---
author: Sam White
toc-title: Contents
toc-depth: 5
toc-location: left
date: 2018-09-04 19:31:10+00:00
layout: post
slug: transcriptome-assembly-geoduck-rnaseq-data
title: Transcriptome Assembly - Geoduck RNAseq data
categories:
  - 2018
  - Miscellaneous
tags:
  - geoduck
  - mox
  - Panopea generosa
  - RNAseq
  - Trimmomatic
  - trinity
---

Used all of our current geoduck RNAseq data to assemble a transcriptome using Trinity.

Trinity was run our our Mox HPC node. Specifically, I had to use just a single node with 500GB of RAM. Trinity could not run with much less than that. Initially, I attempted to run with two nodes, but our smaller node (120GB) ended up limiting the available RAM (the system only uses the RAM available on the smallest node; it cannot combine RAM or dynamically allocate computing to a node with larger RAM when needed) and Trinity consistently crashed due to memory limitations.

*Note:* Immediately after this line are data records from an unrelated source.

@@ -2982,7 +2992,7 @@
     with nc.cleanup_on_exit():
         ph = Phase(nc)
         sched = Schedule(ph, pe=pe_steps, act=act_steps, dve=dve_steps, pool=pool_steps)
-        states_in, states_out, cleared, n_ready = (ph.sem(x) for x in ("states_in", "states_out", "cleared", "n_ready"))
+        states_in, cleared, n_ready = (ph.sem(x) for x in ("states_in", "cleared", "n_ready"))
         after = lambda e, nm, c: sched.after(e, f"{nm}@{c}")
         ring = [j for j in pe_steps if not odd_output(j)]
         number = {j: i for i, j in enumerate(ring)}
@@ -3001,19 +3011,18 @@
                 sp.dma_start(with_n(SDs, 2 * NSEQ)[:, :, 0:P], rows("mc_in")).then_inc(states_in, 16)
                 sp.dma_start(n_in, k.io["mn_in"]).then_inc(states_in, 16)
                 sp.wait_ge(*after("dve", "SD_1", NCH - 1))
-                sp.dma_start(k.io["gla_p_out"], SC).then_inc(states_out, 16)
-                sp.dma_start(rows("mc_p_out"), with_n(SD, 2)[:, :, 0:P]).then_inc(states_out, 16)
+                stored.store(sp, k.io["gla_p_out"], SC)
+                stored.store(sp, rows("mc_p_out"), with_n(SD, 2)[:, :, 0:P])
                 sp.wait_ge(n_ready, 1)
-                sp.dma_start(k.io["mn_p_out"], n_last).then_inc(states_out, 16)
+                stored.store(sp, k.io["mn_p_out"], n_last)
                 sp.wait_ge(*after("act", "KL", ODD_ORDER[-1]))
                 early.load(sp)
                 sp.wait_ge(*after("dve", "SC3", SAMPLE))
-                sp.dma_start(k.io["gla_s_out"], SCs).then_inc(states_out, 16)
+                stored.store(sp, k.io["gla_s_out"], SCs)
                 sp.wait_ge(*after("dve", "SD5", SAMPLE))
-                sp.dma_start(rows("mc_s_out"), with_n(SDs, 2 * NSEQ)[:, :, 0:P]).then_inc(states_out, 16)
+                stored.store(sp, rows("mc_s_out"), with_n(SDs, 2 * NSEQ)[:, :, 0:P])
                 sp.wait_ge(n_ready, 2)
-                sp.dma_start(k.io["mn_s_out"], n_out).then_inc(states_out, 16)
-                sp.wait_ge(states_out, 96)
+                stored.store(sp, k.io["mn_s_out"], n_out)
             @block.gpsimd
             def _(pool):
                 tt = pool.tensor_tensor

Reads were trimmed using the built-in version of Trimmomatic with the default settings.

SBATCH script:


  * [20180827_geo_trinity.sh](https://owl.fish.washington.edu/Athaliana/20180827_trinity_geoduck_RNAseq/20180827_geo_trinity.sh)


Due to the huge number of input files, I won't post the entire script contents here. Instead, here's a snippet of the script showing the commands used to start the Trinity run:


    #!/bin/bash
    ## Job Name
    #SBATCH --job-name=20180829_trinity
    ## Allocation Definition
    #SBATCH --account=srlab
    #SBATCH --partition=srlab
    ## Resources
    ## Nodes
    #SBATCH --nodes=1
    ## Walltime (days-hours:minutes:seconds format)
    #SBATCH --time=30-00:00:00
    ## Memory per node
    #SBATCH --mem=500G
    ##turn on e-mail notification
    #SBATCH --mail-type=ALL
    #SBATCH --mail-user=samwhite@uw.edu
    ## Specify the working directory for this job
    #SBATCH --workdir=/gscratch/scrubbed/samwhite/20180827_trinity_geoduck_RNAseq

    # Load Python Mox module for Python module availability

    module load intel-python3_2017

    # Document programs in PATH (primarily for program version ID)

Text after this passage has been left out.